L’attentat comme scène, c’est-à-dire considéré d’un point de vue puissant, mais pas dominant. Le regard de David, qui, invité du pique-nique mais comme d’habitude à la bourre, découvre le carnage quelques minutes plus tard. Trop tard ? Instantanément honteux d’être un rescapé quand quelques-uns de ses proches, sa sœur, sa fiancée, des amis, sont morts ou grièvement blessés ? Amanda autorise ces questions troublantes. C’est un film qui réfléchit à ce qu’il filme, en doute heureusement, et qui surtout nous invite à augmenter cette réflexion et ces doutes, en aparté de nos vies particulières. Au croisement de la peur et de la pudeur, à une distance qui est celle, déontologique, de la caméra, David a raté quelque chose qui l’a raté. Le film entre dans nos têtes et nos corps, on revit ce même effet retard qui fut notre état au soir du 13 novembre 2015 : sidération des affects, suspension de la pensée. Un temps mort, opaque et silencieux, qui dure toujours comme une crainte rampante, fantasmée ou tangible. Quel citoyen des villes pourrait prétendre aujourd’hui qu’il n’y pense jamais, qu’il ne sursaute pas à la moindre pétarade ?
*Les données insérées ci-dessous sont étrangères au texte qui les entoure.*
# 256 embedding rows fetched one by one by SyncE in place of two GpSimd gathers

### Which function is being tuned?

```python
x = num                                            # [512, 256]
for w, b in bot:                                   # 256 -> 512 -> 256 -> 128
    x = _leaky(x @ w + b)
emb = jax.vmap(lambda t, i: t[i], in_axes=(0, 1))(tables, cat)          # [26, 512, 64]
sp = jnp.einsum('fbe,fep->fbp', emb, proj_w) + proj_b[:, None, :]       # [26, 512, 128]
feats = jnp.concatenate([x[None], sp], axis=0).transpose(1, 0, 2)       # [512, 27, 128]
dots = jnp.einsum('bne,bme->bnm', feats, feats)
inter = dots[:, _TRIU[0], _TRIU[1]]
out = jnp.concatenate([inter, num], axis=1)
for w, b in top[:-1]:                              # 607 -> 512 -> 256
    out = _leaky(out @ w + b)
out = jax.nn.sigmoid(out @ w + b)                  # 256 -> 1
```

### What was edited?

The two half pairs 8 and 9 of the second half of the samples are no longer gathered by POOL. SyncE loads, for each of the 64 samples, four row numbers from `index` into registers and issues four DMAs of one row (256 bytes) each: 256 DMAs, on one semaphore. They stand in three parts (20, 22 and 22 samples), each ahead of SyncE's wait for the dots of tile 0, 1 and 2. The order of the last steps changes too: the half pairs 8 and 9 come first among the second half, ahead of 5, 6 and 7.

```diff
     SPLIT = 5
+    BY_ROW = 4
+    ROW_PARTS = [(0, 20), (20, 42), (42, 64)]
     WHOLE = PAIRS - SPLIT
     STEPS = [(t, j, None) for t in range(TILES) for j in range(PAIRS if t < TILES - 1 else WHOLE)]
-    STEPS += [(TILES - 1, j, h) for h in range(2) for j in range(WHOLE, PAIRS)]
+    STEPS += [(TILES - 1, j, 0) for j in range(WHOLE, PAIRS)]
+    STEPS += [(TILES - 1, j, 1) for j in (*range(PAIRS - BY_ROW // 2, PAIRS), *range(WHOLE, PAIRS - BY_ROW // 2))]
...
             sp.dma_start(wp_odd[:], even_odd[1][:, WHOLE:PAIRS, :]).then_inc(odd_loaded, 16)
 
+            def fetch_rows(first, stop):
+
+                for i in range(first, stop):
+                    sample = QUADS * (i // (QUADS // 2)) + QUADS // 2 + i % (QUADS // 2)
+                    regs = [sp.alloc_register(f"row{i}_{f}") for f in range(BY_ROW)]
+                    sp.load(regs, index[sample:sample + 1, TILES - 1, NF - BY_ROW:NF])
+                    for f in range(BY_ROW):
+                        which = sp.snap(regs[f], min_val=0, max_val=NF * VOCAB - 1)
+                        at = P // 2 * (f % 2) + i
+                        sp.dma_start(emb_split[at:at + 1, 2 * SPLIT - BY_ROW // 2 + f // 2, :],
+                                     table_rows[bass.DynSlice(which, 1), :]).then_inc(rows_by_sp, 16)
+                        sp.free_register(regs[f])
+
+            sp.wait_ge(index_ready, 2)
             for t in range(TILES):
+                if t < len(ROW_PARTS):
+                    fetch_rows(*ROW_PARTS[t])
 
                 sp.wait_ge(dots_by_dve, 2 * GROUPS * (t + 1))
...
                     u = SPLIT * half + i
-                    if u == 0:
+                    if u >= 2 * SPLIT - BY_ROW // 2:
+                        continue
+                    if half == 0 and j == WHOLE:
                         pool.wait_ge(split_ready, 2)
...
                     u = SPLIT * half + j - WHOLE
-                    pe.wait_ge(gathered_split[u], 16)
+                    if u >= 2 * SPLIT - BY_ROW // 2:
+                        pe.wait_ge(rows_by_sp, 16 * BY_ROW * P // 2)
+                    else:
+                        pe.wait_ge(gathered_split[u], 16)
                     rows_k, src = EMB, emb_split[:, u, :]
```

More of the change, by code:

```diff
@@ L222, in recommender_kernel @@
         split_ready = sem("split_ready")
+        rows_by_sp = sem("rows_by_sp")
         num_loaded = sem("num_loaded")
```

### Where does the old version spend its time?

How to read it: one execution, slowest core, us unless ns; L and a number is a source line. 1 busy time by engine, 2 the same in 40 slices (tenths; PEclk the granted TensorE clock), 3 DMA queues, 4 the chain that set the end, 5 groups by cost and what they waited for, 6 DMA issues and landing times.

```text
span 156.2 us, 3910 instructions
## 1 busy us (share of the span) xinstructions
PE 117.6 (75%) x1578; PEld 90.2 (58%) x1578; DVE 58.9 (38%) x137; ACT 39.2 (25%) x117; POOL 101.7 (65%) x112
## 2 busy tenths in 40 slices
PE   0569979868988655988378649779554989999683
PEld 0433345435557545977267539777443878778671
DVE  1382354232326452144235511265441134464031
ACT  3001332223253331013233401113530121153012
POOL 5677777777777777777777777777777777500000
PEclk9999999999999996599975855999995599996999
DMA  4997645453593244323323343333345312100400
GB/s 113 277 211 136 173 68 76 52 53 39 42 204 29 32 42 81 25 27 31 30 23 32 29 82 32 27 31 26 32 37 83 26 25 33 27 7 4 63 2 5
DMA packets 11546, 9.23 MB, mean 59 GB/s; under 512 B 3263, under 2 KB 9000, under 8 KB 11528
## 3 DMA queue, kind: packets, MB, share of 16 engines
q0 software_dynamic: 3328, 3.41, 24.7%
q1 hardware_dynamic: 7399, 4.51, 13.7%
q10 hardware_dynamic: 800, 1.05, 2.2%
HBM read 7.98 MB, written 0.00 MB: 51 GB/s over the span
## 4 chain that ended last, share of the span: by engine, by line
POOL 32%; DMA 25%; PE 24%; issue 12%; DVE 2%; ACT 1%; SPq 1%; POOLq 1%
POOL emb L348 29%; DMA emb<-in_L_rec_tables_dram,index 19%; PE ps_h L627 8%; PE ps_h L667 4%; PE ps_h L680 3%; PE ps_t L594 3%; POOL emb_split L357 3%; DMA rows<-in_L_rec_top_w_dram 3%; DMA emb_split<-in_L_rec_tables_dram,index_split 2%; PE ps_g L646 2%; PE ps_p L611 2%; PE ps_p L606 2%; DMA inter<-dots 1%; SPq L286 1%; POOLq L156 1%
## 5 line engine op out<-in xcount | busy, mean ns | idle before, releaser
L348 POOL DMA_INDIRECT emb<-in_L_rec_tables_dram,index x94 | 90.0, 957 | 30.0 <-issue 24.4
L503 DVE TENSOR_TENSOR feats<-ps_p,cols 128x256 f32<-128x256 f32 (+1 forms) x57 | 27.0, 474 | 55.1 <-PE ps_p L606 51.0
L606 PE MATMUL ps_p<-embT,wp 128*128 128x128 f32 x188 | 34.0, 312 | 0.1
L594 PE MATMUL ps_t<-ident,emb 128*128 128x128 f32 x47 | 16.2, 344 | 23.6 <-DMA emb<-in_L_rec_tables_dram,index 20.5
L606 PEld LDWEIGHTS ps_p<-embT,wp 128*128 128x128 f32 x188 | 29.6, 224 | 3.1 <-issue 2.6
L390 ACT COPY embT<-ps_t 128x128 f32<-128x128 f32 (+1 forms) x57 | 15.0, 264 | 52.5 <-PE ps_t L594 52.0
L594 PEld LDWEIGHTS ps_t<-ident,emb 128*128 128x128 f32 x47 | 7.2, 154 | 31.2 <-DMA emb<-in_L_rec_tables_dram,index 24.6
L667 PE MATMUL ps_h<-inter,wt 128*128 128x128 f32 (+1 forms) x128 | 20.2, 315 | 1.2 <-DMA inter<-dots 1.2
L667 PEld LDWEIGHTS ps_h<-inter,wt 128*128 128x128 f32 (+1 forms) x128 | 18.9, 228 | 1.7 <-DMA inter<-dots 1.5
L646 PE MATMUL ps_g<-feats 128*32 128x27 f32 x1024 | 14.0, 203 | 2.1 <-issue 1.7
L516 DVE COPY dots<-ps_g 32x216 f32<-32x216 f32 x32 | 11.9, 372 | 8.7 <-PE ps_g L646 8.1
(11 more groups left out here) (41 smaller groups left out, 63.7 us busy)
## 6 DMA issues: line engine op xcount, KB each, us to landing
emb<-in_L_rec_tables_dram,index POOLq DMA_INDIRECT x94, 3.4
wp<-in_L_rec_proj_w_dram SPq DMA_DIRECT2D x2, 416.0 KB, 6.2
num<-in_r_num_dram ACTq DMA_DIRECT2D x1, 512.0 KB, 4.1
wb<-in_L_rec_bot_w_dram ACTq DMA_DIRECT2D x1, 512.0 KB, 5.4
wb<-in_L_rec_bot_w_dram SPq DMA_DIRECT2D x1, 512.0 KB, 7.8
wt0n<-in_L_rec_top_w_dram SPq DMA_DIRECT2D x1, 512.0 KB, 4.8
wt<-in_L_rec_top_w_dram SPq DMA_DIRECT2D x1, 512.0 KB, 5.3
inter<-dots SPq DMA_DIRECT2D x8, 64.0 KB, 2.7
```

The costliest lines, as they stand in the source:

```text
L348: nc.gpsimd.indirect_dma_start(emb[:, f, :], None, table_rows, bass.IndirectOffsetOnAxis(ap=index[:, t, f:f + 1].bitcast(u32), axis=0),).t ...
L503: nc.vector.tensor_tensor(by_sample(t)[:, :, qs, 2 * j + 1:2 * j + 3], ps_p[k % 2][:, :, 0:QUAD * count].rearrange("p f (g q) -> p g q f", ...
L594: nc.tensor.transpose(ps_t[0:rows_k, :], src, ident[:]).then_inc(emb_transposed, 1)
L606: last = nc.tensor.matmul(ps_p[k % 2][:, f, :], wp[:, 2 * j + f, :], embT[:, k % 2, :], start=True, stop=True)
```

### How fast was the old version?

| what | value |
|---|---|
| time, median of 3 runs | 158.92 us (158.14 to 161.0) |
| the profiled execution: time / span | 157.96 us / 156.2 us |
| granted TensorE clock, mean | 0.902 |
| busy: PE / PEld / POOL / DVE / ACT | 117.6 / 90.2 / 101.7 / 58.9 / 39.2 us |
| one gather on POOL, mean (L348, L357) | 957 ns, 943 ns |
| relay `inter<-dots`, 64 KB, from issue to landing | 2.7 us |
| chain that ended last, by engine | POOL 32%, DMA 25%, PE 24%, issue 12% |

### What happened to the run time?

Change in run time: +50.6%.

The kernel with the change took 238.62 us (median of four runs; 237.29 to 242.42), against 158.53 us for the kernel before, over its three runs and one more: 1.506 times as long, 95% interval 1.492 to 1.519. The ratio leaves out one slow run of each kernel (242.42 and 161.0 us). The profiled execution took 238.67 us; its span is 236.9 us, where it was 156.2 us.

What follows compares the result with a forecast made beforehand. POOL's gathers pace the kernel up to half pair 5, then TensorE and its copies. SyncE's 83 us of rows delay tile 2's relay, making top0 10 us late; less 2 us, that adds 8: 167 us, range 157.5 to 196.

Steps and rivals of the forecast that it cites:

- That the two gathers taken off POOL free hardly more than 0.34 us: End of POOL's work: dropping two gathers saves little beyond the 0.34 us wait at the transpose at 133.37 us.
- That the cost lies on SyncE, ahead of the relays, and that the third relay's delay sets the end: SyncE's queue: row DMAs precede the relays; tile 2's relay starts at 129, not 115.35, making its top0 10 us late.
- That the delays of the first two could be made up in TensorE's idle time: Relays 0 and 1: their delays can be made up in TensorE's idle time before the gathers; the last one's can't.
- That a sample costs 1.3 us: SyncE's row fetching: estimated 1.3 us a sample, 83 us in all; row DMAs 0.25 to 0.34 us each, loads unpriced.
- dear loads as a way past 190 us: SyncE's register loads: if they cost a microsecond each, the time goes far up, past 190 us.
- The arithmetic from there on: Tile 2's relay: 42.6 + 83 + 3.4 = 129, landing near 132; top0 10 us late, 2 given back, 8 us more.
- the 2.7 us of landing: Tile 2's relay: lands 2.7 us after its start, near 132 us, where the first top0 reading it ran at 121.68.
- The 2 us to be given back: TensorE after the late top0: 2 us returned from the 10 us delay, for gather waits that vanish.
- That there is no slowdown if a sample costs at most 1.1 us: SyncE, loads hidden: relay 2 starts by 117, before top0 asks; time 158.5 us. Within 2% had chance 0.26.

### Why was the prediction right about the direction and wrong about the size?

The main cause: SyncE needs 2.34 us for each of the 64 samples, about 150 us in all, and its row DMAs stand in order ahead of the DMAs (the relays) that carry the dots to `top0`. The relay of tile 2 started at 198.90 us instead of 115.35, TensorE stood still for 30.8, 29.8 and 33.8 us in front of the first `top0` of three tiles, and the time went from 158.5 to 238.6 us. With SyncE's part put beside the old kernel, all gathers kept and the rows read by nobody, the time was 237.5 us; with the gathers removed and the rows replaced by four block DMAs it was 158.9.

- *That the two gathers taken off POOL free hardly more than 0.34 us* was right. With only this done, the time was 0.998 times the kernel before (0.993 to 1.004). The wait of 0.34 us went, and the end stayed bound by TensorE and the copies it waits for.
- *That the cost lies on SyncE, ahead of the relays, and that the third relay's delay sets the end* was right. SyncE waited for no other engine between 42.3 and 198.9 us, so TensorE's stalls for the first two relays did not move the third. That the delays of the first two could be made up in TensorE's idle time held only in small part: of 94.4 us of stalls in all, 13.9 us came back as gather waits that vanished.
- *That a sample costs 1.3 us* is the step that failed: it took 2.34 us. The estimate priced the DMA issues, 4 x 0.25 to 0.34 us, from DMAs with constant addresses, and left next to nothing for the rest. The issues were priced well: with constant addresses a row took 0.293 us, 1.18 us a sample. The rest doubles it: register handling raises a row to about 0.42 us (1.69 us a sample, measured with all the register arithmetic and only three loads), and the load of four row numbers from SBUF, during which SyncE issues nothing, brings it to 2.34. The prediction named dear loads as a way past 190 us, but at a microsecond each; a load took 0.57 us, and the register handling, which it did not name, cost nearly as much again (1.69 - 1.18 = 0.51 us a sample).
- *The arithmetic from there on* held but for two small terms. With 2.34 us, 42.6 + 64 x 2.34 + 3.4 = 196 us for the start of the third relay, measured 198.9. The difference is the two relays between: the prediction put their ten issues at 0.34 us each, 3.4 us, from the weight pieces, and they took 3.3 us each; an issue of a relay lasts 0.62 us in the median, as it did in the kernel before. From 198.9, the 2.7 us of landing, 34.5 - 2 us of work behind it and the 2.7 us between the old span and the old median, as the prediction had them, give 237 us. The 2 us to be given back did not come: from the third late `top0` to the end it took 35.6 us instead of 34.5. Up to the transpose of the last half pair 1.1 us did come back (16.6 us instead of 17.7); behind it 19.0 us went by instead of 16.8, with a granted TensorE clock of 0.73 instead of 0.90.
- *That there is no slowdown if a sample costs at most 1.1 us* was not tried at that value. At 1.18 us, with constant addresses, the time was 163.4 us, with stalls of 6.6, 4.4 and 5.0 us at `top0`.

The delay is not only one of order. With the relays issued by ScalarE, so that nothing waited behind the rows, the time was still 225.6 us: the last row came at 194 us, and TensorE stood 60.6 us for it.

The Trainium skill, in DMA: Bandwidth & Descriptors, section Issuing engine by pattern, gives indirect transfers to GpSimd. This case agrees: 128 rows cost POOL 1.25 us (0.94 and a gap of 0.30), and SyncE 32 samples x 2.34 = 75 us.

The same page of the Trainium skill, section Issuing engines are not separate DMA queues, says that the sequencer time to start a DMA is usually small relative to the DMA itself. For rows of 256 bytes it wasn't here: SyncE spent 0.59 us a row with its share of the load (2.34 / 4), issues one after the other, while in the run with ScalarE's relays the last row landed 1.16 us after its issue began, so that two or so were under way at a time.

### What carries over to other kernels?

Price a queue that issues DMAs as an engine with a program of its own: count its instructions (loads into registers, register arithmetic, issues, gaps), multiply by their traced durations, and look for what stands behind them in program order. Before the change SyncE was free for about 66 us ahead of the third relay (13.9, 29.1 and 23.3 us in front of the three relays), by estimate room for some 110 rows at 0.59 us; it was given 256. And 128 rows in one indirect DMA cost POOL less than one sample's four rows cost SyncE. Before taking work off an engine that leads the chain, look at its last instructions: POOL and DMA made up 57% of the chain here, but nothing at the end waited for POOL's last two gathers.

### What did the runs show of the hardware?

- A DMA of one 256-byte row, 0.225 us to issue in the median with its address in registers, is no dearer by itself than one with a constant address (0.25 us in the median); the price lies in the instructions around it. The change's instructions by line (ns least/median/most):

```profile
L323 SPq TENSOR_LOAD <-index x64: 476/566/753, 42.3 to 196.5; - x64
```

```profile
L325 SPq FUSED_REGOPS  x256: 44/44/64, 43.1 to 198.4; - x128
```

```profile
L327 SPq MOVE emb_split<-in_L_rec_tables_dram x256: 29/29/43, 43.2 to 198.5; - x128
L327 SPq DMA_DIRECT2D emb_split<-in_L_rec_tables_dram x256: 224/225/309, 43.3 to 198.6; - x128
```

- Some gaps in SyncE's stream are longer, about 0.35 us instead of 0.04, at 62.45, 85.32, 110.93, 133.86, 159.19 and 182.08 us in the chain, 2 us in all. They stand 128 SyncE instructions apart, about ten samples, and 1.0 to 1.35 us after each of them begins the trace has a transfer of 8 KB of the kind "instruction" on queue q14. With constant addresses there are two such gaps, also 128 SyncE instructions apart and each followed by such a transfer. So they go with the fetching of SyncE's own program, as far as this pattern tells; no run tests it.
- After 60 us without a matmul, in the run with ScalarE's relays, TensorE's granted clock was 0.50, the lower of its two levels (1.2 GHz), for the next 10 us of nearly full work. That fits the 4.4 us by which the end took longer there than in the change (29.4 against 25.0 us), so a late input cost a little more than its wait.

Amanda remet de la vie dans cette inquiétude à petit feu. Par la grâce d’un duo qui improvise sa conjugalité : David, 24 ans, et sa nièce Amanda, 7 ans. Le premier en deuil de sa sœur, la seconde orpheline de sa mère. David va s’occuper d’Amanda. Amanda va s’occuper de David. Tour à tour exaspérés et confiants, mélancoliques et joyeux. Mais sans jamais se lâcher la main, inventant un pays où il ferait bon habiter. La douceur partagée comme utopie, la bienveillance mutuelle comme horizon. Amanda nous pique au cœur, comme nous cueille la jeune actrice Isaure Multrier, incarnation bouleversante, jusqu’à une épiphanie finale qui la cadre, radieuse, gorgée d’avenir. Mais ne secouez pas trop cette enfant qui résume l’enfance, son corps est plein de larmes.